Identify each line below containing the string "under" and copy it.

*** Material provided Section Begins ***

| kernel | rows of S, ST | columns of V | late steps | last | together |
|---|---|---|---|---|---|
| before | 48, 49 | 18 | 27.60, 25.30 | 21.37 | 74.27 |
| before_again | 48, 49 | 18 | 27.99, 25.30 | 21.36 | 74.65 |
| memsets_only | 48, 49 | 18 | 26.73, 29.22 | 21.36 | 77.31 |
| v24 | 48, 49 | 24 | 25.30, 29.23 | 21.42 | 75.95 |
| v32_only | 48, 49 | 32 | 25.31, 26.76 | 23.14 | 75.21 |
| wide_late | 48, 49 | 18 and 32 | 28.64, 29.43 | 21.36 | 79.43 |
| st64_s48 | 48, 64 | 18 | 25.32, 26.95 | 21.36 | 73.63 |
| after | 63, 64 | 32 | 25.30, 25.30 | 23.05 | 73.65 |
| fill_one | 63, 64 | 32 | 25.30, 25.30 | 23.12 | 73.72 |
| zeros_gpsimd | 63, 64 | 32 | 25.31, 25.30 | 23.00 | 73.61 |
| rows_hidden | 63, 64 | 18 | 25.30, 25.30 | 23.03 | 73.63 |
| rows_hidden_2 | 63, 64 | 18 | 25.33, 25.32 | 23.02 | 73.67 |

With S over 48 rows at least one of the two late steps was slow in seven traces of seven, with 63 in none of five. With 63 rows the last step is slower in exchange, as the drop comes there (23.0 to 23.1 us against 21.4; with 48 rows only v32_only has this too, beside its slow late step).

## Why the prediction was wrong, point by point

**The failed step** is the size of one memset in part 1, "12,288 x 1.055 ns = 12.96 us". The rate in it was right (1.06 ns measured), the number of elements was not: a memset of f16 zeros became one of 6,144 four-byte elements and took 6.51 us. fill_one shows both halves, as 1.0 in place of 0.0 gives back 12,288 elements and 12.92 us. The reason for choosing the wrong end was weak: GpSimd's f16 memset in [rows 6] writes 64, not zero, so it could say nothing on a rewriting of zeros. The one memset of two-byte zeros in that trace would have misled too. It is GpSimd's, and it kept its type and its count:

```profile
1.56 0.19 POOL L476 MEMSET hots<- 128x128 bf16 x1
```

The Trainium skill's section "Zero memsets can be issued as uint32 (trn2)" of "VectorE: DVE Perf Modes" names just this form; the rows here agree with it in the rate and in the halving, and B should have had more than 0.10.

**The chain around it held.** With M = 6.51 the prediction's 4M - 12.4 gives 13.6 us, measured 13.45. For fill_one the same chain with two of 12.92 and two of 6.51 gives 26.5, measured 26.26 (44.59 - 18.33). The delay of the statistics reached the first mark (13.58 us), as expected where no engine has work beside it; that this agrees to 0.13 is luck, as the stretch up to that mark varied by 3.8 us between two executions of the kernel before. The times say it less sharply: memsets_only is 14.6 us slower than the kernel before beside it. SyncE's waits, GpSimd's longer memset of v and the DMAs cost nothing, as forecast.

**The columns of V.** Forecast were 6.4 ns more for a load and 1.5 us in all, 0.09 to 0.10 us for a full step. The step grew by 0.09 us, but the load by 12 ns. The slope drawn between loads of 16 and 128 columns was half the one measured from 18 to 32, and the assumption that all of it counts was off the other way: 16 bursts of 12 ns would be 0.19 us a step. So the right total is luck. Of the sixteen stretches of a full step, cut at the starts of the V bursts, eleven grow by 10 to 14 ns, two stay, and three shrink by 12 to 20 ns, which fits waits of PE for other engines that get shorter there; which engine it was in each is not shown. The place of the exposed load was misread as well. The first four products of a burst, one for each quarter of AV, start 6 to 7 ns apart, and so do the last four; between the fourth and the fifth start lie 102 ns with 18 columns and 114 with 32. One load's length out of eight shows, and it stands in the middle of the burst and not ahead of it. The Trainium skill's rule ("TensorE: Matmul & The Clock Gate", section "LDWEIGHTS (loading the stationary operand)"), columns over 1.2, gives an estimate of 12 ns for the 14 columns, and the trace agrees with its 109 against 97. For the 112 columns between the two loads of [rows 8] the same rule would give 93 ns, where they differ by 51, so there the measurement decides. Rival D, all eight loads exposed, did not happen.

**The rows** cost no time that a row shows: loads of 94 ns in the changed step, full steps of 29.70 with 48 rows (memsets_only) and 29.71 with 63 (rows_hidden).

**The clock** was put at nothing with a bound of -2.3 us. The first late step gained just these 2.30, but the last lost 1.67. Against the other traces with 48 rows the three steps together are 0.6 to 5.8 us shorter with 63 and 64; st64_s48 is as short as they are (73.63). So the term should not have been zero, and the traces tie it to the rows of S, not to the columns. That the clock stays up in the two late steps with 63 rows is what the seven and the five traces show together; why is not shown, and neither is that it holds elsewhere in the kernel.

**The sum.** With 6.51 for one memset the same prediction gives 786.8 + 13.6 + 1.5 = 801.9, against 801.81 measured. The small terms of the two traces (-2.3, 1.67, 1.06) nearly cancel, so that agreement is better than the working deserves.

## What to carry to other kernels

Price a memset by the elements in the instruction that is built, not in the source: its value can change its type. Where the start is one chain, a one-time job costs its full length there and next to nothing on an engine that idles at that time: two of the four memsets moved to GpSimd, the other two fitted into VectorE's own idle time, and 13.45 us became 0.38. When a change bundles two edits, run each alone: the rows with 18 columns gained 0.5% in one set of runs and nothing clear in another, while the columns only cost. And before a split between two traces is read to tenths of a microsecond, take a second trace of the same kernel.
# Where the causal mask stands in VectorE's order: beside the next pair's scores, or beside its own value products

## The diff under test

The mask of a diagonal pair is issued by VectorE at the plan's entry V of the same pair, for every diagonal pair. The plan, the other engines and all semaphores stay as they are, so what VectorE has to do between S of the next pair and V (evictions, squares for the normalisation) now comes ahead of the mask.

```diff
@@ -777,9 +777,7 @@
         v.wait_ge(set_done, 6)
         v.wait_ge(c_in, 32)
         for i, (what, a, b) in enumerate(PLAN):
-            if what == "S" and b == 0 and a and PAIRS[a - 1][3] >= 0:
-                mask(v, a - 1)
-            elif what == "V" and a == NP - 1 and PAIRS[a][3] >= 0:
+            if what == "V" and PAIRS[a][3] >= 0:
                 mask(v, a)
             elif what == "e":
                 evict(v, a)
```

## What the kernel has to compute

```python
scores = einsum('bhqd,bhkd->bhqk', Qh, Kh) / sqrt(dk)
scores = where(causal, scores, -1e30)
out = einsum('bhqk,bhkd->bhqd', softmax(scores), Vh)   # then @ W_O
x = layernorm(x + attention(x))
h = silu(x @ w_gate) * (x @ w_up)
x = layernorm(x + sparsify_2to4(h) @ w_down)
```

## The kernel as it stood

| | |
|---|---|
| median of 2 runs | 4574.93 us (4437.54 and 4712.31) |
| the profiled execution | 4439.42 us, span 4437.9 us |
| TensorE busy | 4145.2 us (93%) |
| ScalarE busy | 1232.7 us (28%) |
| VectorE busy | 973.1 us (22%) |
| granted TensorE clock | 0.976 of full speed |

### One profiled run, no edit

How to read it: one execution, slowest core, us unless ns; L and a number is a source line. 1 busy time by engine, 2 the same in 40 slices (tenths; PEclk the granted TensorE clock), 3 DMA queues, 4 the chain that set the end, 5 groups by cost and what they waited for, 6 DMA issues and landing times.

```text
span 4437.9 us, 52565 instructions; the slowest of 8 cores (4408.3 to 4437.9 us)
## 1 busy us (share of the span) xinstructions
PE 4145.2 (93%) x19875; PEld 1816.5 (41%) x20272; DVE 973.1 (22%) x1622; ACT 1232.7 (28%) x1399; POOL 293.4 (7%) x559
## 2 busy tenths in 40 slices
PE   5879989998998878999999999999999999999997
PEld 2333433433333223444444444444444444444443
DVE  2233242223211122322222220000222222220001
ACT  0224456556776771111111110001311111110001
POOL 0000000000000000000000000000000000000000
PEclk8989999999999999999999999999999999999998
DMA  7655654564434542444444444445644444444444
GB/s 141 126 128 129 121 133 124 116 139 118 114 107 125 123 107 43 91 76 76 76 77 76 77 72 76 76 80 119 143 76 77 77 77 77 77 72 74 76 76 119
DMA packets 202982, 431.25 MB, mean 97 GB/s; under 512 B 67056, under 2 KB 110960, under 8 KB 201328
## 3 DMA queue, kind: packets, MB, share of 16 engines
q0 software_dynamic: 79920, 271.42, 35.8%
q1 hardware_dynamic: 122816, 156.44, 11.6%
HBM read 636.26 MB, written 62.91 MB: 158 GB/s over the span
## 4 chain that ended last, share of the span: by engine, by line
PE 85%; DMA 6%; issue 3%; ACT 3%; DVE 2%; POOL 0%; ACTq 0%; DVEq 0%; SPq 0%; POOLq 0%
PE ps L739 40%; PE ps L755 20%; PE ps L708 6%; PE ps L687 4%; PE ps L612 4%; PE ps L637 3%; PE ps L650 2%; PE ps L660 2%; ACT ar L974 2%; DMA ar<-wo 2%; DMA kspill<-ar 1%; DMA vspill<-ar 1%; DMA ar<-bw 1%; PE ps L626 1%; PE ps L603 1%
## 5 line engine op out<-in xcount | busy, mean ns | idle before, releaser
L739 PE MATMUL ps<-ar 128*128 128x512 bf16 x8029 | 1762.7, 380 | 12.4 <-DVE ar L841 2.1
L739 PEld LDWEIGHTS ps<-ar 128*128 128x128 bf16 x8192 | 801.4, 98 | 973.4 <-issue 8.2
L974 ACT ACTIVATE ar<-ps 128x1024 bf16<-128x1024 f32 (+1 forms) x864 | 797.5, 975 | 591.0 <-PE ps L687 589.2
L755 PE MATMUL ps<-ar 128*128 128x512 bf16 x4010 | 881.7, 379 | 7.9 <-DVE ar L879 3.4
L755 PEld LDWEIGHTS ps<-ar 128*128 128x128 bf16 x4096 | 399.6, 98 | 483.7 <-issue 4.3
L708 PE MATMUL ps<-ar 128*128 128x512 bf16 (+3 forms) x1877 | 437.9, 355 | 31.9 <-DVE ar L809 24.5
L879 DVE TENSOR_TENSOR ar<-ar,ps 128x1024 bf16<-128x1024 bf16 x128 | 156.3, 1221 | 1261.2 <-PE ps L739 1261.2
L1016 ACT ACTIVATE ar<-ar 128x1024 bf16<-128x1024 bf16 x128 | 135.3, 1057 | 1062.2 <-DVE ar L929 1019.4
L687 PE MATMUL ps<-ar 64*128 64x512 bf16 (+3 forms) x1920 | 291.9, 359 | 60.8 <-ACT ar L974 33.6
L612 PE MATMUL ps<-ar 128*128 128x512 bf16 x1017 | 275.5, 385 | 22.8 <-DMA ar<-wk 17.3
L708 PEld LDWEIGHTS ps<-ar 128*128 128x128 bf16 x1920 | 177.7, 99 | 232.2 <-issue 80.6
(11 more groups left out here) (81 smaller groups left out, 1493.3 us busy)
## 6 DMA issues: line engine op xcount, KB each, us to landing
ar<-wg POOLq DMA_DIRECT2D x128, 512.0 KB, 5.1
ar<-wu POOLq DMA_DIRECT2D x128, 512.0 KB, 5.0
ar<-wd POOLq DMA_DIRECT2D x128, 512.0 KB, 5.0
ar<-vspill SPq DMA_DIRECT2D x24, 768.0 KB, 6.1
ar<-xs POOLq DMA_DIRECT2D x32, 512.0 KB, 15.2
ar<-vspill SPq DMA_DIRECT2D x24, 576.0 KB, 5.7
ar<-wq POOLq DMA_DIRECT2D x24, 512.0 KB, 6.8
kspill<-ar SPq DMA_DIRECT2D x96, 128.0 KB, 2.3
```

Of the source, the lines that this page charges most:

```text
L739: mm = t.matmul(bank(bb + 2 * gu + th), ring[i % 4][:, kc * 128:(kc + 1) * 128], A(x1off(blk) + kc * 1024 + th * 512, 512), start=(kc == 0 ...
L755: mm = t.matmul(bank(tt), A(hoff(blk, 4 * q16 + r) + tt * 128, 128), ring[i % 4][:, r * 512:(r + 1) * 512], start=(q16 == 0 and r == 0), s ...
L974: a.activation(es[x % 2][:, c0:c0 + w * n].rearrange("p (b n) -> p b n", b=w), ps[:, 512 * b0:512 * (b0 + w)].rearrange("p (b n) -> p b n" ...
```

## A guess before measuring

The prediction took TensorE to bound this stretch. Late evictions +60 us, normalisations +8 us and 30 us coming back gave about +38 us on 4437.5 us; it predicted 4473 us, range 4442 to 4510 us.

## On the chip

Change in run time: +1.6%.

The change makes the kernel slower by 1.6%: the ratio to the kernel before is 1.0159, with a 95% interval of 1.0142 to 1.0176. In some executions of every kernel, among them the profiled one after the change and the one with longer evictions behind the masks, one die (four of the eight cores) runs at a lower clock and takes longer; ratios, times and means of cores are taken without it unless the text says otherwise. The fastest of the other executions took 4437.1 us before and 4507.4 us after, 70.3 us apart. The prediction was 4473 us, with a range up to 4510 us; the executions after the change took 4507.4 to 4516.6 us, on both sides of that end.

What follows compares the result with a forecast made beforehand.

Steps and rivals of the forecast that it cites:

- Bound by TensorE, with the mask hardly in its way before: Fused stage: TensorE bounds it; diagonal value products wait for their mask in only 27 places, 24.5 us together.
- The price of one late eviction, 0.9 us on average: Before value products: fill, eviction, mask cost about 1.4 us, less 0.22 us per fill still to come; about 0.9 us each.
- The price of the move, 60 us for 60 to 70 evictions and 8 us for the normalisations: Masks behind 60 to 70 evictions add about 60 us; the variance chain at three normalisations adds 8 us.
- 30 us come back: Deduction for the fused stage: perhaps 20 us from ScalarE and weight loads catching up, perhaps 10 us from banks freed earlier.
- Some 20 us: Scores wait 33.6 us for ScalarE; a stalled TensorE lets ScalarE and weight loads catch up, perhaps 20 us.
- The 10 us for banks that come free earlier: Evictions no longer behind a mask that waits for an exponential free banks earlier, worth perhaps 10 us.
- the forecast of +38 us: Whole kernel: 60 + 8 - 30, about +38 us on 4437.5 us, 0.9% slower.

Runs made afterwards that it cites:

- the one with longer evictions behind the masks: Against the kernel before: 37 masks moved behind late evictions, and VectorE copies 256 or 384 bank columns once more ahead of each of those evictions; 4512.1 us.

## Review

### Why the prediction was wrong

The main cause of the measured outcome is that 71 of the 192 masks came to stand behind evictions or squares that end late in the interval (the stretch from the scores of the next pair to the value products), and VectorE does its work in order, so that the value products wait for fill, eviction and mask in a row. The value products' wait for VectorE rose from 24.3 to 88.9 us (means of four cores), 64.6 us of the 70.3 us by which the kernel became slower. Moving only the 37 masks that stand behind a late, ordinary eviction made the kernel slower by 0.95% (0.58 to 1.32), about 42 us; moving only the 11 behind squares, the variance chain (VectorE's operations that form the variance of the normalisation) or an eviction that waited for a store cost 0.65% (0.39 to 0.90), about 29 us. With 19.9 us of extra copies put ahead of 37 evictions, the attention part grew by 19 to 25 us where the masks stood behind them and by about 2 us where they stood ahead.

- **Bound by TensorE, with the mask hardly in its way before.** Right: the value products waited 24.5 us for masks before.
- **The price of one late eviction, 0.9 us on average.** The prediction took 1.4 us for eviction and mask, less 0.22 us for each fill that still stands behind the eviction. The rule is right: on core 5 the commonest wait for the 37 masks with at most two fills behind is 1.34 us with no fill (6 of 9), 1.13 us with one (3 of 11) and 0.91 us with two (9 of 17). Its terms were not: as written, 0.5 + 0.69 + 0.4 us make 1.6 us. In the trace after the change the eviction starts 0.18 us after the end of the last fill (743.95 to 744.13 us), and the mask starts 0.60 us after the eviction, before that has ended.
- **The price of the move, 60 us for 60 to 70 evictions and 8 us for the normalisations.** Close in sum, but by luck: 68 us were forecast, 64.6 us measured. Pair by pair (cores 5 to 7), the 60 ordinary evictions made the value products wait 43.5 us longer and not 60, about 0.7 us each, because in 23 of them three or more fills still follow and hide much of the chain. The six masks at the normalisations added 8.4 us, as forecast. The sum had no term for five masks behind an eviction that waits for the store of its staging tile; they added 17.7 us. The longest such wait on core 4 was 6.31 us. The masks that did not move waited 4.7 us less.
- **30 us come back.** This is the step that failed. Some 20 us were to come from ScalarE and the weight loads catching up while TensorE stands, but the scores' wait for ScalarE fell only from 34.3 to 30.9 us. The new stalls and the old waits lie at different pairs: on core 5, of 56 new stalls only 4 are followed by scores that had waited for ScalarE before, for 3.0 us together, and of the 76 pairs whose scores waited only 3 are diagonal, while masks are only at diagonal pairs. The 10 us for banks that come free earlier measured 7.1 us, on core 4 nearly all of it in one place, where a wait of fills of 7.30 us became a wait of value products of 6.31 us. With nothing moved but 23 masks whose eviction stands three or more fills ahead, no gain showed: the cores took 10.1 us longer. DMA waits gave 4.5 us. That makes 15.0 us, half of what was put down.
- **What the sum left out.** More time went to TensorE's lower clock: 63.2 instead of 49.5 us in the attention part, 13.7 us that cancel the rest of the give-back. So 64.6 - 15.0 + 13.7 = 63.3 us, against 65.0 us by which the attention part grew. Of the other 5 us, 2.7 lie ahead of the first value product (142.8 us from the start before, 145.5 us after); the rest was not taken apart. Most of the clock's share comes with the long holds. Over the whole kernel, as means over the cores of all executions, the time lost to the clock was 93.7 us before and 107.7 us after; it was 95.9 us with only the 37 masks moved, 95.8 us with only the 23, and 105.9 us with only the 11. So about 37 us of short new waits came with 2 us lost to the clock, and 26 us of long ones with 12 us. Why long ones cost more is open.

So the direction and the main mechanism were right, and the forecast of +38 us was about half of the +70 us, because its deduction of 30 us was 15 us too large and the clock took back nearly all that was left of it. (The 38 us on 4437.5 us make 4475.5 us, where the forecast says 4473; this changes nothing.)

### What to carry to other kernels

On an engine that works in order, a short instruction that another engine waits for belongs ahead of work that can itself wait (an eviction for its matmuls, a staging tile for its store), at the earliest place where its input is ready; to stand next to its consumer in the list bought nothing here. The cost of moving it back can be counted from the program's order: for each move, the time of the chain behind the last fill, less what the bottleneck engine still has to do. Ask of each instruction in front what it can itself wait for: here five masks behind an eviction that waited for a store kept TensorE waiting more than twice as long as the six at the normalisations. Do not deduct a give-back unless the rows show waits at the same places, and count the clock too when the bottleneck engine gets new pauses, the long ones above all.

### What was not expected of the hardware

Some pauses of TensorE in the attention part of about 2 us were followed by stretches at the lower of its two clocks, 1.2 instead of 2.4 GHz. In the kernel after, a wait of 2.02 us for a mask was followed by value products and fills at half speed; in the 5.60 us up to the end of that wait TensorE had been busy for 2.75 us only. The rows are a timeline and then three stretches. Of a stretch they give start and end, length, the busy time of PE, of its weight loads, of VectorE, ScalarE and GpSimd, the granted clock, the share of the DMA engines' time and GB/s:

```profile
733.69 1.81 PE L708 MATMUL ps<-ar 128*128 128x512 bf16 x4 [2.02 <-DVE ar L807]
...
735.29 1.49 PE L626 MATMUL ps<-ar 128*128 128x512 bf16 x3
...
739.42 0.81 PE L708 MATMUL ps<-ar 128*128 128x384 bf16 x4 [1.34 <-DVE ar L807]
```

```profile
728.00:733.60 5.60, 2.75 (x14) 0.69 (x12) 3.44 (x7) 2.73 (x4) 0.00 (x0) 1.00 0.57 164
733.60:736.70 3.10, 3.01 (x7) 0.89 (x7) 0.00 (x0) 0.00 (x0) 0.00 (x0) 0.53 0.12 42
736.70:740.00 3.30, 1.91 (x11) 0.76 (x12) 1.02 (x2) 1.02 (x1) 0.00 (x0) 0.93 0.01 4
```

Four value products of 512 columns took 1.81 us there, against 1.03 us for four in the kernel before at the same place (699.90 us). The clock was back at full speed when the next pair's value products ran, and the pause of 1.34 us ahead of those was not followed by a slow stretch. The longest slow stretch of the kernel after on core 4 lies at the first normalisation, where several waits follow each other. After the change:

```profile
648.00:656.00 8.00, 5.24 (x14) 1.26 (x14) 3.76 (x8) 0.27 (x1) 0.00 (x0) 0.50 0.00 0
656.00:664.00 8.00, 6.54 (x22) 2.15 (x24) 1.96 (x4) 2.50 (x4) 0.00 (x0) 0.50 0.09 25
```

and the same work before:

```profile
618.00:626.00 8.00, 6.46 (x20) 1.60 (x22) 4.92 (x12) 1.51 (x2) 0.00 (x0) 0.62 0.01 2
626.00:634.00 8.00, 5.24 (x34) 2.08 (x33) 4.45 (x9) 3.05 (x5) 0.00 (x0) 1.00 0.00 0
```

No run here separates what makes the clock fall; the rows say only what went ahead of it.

*** Material provided Section Ends ***

-- Answer to the problem --
## The diff under test
DMA packets 202982, 431.25 MB, mean 97 GB/s; under 512 B 67056, under 2 KB 110960, under 8 KB 201328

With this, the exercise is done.